Ampas Kopi
"Untung kita berhasil melarikan diri dari binatang buas itu, Pan" ucap Arif lega. Wajahnya memandang jauh ke lautan lepas. Kedua matanya tak berkedip sedikitpun, saat mengamati gulungan ombak yang datang silih berganti. Di arah yang lain, terlihat puluhan burung camar bercengkerama di antara batu - batu karang yang berserakan tak jauh dari garis pantai. Sesekali beberapa dari mereka terbang rendah, dan kemudian meliuk - liuk indah. Sebelum akhirnya menukik tajam dengan paruh siap menangkap mangsa yang lengah.

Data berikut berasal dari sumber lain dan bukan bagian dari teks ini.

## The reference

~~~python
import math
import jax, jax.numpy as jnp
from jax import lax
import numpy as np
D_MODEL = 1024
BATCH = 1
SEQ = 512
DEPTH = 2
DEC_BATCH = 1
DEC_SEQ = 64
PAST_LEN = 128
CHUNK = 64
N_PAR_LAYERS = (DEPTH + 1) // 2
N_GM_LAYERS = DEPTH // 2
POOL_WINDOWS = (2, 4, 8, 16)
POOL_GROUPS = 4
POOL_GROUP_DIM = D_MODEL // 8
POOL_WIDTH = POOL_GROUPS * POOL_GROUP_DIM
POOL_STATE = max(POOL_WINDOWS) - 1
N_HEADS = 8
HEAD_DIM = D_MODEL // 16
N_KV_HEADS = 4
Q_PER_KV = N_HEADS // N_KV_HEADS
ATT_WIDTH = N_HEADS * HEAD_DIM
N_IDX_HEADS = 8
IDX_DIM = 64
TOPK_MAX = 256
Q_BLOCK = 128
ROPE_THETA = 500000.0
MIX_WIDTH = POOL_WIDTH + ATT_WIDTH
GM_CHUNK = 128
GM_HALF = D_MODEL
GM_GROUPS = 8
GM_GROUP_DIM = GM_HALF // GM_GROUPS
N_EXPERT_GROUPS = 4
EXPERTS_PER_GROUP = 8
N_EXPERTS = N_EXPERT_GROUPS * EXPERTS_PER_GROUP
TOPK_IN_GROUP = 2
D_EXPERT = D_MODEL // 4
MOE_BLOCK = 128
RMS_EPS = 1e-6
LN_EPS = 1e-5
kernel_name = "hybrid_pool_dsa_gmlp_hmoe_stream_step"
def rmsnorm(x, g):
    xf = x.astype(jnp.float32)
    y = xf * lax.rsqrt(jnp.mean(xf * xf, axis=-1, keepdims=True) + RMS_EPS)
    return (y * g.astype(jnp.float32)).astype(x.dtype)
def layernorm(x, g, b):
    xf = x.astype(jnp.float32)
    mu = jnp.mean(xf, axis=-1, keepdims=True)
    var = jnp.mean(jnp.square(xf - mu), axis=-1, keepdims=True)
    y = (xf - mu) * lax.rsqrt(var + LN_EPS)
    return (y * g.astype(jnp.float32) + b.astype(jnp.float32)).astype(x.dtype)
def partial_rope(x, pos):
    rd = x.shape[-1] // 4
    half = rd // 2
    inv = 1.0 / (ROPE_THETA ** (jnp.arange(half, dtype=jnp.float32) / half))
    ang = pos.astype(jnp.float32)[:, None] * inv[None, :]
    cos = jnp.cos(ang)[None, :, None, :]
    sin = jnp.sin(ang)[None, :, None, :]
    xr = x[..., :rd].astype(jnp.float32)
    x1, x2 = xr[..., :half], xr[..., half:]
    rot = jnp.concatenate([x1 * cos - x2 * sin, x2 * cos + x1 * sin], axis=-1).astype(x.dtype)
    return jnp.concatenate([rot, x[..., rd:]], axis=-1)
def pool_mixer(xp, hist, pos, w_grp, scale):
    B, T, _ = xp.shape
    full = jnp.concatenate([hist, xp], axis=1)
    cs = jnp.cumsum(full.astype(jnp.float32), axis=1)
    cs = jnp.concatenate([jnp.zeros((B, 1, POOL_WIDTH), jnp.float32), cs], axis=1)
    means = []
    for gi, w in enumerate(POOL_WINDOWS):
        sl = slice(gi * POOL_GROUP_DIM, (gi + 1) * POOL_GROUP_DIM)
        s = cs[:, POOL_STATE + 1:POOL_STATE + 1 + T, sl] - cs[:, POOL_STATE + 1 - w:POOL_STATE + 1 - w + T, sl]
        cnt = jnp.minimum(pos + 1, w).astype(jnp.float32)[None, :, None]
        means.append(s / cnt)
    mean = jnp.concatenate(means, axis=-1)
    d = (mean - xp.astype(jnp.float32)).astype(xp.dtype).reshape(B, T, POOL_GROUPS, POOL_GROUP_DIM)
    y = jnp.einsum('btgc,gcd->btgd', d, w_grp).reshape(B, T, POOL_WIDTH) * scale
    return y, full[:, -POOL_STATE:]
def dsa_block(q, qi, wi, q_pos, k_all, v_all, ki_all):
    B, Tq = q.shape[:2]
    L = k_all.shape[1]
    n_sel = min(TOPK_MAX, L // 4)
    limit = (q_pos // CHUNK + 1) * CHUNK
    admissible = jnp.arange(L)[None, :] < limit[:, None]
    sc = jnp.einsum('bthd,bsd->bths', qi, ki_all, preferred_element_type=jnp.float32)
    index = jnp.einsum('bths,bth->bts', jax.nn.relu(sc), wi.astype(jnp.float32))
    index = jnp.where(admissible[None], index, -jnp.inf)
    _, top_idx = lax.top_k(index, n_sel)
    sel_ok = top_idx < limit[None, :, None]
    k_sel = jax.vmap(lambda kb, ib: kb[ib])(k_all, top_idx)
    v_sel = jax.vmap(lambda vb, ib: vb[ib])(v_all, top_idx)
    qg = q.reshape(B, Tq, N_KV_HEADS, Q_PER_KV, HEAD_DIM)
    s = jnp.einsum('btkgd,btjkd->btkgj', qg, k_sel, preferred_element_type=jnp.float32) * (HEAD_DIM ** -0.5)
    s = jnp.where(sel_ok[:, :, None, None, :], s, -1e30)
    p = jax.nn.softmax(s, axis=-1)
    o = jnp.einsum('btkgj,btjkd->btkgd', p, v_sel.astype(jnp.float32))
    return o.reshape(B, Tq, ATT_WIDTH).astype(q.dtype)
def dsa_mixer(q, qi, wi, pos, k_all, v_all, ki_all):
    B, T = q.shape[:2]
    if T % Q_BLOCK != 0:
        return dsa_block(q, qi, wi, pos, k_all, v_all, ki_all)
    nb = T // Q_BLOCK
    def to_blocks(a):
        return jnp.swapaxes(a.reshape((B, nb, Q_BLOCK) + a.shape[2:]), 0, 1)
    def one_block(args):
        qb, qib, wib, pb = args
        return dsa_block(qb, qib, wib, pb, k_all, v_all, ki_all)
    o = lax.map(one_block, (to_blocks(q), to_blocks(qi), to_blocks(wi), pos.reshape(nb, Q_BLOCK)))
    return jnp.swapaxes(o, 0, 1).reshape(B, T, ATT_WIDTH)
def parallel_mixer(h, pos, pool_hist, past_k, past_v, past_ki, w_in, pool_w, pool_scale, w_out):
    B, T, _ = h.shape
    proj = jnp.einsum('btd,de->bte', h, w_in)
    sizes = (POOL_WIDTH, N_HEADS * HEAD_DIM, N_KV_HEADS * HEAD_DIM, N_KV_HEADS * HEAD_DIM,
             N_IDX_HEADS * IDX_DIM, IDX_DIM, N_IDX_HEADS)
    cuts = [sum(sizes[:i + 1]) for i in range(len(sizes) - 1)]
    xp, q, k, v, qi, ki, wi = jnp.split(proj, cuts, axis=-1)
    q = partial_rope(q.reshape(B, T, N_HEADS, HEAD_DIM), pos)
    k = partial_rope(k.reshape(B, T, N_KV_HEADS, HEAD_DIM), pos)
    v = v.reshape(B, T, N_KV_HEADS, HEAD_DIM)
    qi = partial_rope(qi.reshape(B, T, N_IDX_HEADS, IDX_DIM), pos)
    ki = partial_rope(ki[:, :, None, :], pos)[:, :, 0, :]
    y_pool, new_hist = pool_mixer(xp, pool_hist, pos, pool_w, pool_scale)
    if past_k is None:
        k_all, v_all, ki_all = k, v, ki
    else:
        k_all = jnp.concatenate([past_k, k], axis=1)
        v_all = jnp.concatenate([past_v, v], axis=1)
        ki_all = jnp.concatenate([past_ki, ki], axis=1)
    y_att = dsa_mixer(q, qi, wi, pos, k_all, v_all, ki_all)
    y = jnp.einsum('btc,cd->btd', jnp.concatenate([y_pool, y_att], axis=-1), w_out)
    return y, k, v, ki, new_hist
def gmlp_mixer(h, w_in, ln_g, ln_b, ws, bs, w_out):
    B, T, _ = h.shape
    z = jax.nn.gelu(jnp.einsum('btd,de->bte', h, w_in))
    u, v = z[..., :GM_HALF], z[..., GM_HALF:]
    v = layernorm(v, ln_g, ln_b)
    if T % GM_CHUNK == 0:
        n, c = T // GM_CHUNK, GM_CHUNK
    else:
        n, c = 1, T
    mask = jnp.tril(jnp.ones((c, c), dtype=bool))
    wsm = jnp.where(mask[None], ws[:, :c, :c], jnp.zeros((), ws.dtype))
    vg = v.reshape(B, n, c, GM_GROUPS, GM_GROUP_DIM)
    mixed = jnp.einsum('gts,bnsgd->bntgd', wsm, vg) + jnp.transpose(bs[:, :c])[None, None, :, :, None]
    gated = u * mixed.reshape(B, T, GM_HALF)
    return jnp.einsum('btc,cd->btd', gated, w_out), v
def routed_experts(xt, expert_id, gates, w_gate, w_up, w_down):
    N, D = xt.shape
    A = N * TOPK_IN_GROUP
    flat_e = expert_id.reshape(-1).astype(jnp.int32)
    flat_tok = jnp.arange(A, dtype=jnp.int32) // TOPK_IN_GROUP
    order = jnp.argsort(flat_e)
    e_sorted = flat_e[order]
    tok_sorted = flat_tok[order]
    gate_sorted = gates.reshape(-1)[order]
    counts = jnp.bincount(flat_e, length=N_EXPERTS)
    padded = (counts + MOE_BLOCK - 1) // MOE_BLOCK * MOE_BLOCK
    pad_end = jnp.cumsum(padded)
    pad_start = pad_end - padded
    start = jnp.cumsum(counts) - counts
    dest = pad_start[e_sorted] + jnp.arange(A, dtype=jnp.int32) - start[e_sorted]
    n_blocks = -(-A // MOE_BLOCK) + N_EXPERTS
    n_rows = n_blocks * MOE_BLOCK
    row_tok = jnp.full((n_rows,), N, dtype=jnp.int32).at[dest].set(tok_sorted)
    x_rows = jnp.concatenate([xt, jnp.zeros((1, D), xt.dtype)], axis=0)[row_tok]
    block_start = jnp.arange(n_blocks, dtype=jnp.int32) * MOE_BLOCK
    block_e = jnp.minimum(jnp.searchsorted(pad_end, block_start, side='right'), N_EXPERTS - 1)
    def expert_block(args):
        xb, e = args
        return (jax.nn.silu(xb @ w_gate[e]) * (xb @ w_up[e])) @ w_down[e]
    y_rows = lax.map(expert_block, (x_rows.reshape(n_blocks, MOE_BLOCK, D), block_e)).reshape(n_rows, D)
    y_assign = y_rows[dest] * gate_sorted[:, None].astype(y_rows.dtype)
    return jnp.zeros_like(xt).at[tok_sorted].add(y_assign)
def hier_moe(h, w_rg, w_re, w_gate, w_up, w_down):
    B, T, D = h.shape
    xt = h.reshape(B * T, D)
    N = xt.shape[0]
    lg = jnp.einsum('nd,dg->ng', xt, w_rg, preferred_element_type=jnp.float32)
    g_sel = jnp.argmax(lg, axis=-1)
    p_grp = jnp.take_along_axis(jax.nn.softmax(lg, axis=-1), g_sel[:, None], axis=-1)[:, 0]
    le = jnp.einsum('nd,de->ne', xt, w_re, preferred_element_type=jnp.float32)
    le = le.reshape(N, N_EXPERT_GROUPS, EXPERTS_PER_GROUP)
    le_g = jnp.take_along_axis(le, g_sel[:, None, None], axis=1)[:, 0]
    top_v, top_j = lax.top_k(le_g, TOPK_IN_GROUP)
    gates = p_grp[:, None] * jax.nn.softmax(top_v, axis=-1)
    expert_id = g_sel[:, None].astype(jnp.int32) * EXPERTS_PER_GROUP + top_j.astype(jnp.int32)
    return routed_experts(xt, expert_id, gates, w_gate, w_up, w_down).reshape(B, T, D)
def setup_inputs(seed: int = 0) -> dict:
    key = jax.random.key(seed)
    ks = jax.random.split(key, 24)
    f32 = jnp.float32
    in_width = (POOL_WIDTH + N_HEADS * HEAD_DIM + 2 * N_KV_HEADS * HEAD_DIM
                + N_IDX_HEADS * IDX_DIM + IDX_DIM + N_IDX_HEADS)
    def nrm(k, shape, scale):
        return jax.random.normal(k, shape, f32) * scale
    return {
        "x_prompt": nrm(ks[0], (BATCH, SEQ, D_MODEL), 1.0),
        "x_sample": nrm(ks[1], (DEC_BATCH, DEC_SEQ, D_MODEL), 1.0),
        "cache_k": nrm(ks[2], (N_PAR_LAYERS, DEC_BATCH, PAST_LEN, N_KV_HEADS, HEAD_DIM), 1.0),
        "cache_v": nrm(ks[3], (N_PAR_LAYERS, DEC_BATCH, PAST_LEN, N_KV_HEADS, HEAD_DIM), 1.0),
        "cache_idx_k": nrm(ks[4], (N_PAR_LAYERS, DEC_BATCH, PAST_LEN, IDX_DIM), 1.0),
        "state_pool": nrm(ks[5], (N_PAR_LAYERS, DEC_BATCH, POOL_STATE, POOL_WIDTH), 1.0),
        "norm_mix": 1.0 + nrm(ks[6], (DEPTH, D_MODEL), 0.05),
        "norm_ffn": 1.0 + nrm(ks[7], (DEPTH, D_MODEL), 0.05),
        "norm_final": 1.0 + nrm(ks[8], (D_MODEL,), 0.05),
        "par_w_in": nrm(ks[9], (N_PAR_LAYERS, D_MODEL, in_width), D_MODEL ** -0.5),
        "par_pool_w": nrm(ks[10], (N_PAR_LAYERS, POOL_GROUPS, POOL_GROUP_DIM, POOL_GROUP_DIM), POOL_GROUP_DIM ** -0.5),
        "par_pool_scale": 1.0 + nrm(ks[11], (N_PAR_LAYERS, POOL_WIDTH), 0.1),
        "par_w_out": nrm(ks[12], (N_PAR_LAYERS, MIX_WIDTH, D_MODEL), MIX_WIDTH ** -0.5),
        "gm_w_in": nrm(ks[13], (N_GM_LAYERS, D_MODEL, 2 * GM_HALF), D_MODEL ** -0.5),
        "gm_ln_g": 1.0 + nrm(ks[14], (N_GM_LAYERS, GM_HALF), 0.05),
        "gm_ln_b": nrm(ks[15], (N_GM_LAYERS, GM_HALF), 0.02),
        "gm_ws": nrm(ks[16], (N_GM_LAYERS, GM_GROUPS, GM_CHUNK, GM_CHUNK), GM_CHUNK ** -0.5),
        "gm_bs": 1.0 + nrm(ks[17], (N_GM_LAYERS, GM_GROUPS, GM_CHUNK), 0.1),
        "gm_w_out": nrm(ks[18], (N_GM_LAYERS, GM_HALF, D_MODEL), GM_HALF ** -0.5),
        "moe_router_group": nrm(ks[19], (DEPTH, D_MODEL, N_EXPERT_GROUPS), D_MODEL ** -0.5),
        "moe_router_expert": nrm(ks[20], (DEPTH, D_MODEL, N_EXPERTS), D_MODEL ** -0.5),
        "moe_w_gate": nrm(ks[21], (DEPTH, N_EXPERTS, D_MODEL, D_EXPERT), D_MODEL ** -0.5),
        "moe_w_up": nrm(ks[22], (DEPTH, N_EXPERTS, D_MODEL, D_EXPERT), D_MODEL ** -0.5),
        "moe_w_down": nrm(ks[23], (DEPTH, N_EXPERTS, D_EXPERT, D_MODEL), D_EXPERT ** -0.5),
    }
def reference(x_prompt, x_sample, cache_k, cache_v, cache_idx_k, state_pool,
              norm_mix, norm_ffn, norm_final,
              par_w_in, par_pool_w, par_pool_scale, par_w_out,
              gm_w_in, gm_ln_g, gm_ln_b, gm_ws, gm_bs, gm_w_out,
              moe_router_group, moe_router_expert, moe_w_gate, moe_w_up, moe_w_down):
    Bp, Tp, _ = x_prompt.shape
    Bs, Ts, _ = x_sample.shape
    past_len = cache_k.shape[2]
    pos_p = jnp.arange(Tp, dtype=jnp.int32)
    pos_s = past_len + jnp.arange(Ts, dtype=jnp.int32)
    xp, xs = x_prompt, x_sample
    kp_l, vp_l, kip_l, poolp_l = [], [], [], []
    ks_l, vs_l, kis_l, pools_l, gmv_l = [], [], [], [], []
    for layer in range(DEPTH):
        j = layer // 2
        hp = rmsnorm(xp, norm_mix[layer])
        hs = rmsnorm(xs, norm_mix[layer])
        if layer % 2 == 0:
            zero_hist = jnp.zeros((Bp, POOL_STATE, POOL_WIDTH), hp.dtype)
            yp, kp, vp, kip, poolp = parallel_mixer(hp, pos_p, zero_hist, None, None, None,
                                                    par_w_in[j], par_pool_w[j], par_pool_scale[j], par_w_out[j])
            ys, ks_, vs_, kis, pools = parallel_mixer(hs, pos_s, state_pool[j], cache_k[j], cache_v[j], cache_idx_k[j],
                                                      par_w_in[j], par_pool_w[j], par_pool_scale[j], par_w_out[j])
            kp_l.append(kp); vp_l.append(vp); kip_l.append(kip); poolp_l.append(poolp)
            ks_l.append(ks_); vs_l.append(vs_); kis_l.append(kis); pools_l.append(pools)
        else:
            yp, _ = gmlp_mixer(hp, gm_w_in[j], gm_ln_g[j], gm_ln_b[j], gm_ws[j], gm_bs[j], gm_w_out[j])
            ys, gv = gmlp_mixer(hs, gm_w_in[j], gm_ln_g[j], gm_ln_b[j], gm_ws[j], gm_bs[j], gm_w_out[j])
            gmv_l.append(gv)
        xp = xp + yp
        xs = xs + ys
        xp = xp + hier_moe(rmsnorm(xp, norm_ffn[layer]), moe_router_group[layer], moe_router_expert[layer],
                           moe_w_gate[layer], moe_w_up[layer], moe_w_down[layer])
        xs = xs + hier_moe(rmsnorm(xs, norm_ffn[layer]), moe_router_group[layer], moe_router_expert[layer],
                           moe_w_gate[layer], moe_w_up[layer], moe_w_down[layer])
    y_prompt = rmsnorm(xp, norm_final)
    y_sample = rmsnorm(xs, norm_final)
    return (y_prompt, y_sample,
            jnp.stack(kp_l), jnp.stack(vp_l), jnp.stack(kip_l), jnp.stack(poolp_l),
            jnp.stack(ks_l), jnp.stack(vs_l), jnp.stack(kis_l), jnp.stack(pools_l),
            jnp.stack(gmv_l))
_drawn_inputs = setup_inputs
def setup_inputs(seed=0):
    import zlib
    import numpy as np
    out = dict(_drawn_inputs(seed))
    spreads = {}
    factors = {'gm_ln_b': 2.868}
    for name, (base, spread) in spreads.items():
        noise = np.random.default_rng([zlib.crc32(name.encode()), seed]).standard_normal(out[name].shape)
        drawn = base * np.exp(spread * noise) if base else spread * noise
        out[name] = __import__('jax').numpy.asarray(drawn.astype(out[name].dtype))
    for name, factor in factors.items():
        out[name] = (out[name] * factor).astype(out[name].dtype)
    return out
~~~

"Iya Rif. Jika kita tidak cepat meninggalkan mereka, bisa - bisa kita yang disantapnya" jawab Topan sambil mengarahkan pandangannya ke bawah. Kira - kira lima puluh meter dari pohon yang mereka panjat, terlihat kondisi Budi dan Jaja sangat mengenaskan. Walaupun di kanan kiri mereka terdapat pohon - pohon yang tak kalah tingginya. Namun keduanya masih bisa mengamati keadaan di bawah.
Kini, binatang buas yang tadi menerkam kedua mangsanya sudah selesai dengan santapannya. Tinggalah sisa - sisa Tubuh Budi dan Jaja yang berserakan dan sudah tidak utuh lagi. Hampir seluruh badan mereka terkoyak akibat gigitan harimau. Pakaian yang mereka kenakan sudah tak berbentuk. Dan warnanya berubah menjadi merah darah.
"Tak tega aku melihatnya, Pan."
"Sebenarnya aku juga tak tega, tapi apa boleh buat. Harimau itu lebih memilih mereka daripada kita" ucap Topan tersenyum getir. Arif hanya mengangguk.
"Bagaimana jadinya jika kita terlambat menghindar, tadi Pan ?"
"Ya seperti mereka, Rif."
Keduanya tersenyum kecut saat sang harimau meninggalkan dua mayat korbannya begitu saja. Sementara dua pucuk senapan laras panjang tergeletak tak jauh dari tuannya.
"Kita ambil saja senapan mereka, Pan" ucap Arif dengan sorot mata berbinar. Membayangkan dirinya yang menenteng senapan laras panjang seperti di film - film.
"Apa kau bisa menggunakannya, Rif ?"
"Tidak... !"
PLAAKKK... !
Telapak tangan Topan melayang, menampar ujung topi yang digunakan kawannya.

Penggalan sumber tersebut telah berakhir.